サムソン電子、『放射線被ばく』に装備の欠陥は認めるも、謝罪に「事故」はなかった/韓国の労災・安全衛生2024年09月13日

サムソン電子器興工場で作業中に放射線に被爆した労働者の手の様子(左)。サムソン半導体器興工場(右)/全国サムソン電子労働組合のホームページ

サムソン電子の最高安全責任者(CSO)が、5月に器興事業場で発生した放射線被爆事故について装備の問題を認め、危険要素への備えが不足していたと謝罪した。しかし、謝罪に『事故』という表現はなく、重大災害処罰法を避けるためという批判が出ている。

共に民主党のイ・ヨンウ議員室によると、サムソン電子の最高安全責任者のユン・テヤン副社長は12日、社内掲示板に器興事業所の放射線被ばく事故について、「初期対応の過程で、(放射線被ばくに遭った)お二人の心を十分に推し量れなかった部分をお詫びする」とし、「役・職員にご心配をおかけしたことに対し、お詫びする」と書いた。これに先立って、ユン・テヤン副社長は先月29日に、治療中の被爆被害者イ・ヨンギュさんを訪ねて謝った。今回はサムソン電子の全労働者に公開謝罪した。

ユン・テヤン副社長は「放射線に関連した作業で発生しうる危険要素をより積極的に把握し、備えるのに不足があった。」「今回のことを契機に、事業場内の放射線安全管理に、より一層万全を期す」とした。合わせて、装備の問題点と交替計画も出した。自主点検によって、事故が発生した装備と同じ種類の別の装備2台で、インターロック(放射能遮断安全装置)に問題を見付けて整備し、他の6台も早いうちに交替する計画、と明らかにした。ユン・テヤン副社長は、「関連機関と製作会社と一緒に、もう一度精密点検を実施中」で、「来年第1四半期までに完了し、製作会社を通じて周期的に点検を受ける」と明らかにした。

労働者のための安全管理強化計画も出した。ユン・テヤン副社長は「放射線に被曝した場合、直ちに認知して迅速に措置できるように、現在、個人別累積線量計の他に、リアルタイム個人放射線警報機を11月末までに全面導入する計画」で、「社内の放射線安全専門家を大幅に増やし、放射線設備を扱う役・職員教育も強化する計画」と明らかにした。続けて「事業者の非常対応プロセスも、放射線の被曝に備えて全面的に再整備する」として、「専門機関と関連国家機関と一緒に、改善が必要な部分を調べている」と付け加えた。

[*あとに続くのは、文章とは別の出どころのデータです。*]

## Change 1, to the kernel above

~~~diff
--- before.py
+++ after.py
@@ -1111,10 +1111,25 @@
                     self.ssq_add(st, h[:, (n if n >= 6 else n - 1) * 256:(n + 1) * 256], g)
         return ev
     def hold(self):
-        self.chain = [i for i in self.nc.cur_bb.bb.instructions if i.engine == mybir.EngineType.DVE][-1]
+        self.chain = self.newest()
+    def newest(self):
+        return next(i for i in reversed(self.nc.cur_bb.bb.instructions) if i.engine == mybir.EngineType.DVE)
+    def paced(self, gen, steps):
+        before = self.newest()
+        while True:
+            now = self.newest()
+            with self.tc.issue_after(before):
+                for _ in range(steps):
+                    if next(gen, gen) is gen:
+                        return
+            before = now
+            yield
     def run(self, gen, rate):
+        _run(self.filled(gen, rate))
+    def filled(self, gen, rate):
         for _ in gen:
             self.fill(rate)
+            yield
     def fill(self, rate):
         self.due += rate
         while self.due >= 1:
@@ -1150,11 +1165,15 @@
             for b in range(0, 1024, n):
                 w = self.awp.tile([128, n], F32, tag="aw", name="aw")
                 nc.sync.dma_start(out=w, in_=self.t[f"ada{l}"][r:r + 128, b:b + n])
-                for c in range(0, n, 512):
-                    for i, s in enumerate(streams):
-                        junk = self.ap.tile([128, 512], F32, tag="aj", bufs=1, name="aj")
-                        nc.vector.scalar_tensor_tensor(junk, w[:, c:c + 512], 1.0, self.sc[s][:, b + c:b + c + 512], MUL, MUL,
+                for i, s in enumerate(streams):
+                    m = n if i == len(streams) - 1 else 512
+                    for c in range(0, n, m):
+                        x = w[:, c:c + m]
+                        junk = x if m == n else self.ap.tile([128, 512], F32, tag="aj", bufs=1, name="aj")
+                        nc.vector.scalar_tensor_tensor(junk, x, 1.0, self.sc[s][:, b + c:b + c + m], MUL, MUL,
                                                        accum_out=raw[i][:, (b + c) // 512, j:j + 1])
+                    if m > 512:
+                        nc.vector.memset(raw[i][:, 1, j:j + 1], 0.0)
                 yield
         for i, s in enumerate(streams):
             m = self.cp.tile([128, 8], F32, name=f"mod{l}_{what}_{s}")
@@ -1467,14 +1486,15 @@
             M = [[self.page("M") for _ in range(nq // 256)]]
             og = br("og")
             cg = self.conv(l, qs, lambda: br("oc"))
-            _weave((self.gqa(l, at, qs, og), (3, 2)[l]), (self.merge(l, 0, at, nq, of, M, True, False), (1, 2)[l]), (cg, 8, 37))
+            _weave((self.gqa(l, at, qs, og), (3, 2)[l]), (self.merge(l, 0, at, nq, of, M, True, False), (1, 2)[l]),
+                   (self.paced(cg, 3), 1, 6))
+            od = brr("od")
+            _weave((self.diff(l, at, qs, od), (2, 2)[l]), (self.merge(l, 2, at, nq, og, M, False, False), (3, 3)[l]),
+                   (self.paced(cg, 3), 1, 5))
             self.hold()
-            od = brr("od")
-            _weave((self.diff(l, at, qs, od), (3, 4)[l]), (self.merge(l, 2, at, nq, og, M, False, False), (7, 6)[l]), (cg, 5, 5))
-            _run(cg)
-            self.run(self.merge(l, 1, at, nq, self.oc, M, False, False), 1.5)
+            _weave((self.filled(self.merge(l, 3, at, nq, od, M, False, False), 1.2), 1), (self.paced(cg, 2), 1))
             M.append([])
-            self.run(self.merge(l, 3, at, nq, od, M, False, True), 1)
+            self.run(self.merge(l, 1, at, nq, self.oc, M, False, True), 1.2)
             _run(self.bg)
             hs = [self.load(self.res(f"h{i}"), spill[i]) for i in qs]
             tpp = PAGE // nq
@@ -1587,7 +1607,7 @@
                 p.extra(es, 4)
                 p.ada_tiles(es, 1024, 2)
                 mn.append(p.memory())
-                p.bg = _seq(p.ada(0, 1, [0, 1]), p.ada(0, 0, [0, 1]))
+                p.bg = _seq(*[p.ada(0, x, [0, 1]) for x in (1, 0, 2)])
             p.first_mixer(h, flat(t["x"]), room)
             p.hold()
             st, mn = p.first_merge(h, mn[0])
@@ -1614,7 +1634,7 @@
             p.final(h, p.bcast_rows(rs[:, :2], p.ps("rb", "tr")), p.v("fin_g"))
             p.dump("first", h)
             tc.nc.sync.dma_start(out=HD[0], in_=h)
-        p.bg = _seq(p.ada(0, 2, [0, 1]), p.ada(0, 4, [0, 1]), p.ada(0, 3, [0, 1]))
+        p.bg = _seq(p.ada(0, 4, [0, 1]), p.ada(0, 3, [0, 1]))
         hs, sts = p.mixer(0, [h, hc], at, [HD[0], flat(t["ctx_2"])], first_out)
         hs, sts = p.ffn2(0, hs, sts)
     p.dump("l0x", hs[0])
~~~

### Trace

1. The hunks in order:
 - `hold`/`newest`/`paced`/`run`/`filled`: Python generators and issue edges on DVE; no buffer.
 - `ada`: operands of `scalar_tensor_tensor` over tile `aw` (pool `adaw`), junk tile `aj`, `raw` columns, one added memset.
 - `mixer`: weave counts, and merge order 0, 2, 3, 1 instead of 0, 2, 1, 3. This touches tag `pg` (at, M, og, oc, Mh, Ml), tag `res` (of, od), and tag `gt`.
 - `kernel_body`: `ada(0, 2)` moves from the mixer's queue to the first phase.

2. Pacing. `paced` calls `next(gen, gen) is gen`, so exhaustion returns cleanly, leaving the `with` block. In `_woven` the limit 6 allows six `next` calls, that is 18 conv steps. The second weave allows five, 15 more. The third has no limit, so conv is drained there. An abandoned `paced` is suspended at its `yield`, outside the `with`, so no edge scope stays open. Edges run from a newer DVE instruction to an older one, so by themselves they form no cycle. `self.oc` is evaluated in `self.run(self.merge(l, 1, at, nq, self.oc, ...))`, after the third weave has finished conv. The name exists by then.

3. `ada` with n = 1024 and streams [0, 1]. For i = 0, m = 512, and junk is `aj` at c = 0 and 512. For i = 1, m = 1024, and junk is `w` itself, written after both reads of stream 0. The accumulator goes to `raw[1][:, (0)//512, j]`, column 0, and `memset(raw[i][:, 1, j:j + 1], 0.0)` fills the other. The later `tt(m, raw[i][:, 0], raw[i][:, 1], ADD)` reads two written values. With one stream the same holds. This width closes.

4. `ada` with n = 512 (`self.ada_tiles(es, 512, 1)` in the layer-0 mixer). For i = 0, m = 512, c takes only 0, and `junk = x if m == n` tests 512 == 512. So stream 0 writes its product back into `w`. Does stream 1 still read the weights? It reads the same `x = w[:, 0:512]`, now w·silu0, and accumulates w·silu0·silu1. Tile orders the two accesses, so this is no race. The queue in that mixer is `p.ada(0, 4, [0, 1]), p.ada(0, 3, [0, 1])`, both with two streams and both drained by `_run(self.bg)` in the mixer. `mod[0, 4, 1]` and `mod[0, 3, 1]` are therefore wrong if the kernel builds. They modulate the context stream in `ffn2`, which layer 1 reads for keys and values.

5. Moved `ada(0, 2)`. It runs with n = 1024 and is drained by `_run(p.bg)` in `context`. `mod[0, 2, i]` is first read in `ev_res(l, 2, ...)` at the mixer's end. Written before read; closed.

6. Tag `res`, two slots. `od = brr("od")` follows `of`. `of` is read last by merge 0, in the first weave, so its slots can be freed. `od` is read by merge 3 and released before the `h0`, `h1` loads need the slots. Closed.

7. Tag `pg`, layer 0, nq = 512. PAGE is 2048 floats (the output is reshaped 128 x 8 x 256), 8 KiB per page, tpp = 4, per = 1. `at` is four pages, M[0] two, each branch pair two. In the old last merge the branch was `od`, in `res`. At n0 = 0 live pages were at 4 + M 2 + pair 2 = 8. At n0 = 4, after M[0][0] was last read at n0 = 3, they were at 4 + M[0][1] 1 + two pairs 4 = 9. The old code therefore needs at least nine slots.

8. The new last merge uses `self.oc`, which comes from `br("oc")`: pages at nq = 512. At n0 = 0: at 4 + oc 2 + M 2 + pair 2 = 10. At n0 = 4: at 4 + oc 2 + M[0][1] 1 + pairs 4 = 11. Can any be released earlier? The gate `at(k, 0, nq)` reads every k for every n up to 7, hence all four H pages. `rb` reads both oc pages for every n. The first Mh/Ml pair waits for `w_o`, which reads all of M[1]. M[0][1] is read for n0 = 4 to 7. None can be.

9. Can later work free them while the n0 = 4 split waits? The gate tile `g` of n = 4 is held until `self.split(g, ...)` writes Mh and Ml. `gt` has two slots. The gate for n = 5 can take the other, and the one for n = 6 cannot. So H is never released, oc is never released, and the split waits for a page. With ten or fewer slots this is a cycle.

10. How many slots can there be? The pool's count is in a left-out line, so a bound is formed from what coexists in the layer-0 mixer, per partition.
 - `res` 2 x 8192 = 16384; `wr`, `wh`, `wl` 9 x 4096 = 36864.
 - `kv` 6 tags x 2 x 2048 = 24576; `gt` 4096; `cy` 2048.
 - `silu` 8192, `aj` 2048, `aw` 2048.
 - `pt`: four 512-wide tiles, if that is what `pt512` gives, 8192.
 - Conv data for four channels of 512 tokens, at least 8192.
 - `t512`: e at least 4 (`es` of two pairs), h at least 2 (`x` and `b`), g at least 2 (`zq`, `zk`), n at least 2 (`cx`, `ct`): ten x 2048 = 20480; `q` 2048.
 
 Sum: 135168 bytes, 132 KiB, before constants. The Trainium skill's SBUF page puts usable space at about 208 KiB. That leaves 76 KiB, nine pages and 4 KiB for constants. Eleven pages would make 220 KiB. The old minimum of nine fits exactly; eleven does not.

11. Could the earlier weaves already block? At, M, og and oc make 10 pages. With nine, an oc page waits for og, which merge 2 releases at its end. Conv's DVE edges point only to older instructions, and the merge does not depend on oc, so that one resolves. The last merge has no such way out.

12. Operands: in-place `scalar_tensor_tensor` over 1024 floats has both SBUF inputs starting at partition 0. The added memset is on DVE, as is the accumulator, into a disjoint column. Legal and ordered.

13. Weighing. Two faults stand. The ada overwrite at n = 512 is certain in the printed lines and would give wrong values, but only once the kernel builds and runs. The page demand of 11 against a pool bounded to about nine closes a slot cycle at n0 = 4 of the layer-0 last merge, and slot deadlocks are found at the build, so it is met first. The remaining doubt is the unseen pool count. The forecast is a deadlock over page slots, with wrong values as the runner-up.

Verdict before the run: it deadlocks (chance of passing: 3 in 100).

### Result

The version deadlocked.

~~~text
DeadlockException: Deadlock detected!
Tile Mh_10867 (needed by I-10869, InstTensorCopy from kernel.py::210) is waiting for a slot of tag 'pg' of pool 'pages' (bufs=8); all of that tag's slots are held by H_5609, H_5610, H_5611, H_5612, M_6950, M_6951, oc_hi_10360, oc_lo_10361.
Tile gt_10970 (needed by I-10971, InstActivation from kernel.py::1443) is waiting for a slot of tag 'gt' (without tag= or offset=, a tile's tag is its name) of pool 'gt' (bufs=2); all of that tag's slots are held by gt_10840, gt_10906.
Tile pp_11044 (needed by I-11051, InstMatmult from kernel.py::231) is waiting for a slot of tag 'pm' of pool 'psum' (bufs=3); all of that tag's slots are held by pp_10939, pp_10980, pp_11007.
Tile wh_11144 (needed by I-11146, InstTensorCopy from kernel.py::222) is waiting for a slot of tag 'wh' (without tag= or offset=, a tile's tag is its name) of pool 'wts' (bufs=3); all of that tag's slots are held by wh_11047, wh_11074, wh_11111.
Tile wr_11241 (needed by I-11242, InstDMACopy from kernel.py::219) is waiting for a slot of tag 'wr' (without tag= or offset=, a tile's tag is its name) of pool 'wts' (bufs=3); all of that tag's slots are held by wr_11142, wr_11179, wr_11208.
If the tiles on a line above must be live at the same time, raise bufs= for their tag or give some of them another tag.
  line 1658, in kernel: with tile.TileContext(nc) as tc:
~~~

このようなサムソン電子の謝罪に、重大災害処罰法を避けるために事故を認めていないという批判が出ている。全国サムソン電子労組は「会社側が重大災害処罰法の適用を避けるために、放射線被爆事故が疾病だという意見を提出した状況で、意図的に『事故』、『負傷』などの単語を謝罪文に入れていないと見られる」とし、「重大労災の責任を回避しようとする姿勢を見せたものであり、真の謝罪とは見難い」と話した。イ・ヨンウ議員も「サムソンが重大災害処罰を回避するために、依然として事故による負傷ということを認めていない。」「国政監査によって重大災害処罰法の適用可否を綿密に問い糺す」と話した。これに先立って、サムソン電子は放射線被爆による災害は『病気に該当し、重大災害と見ることはできない』という意見を労働部に伝えたことが判った。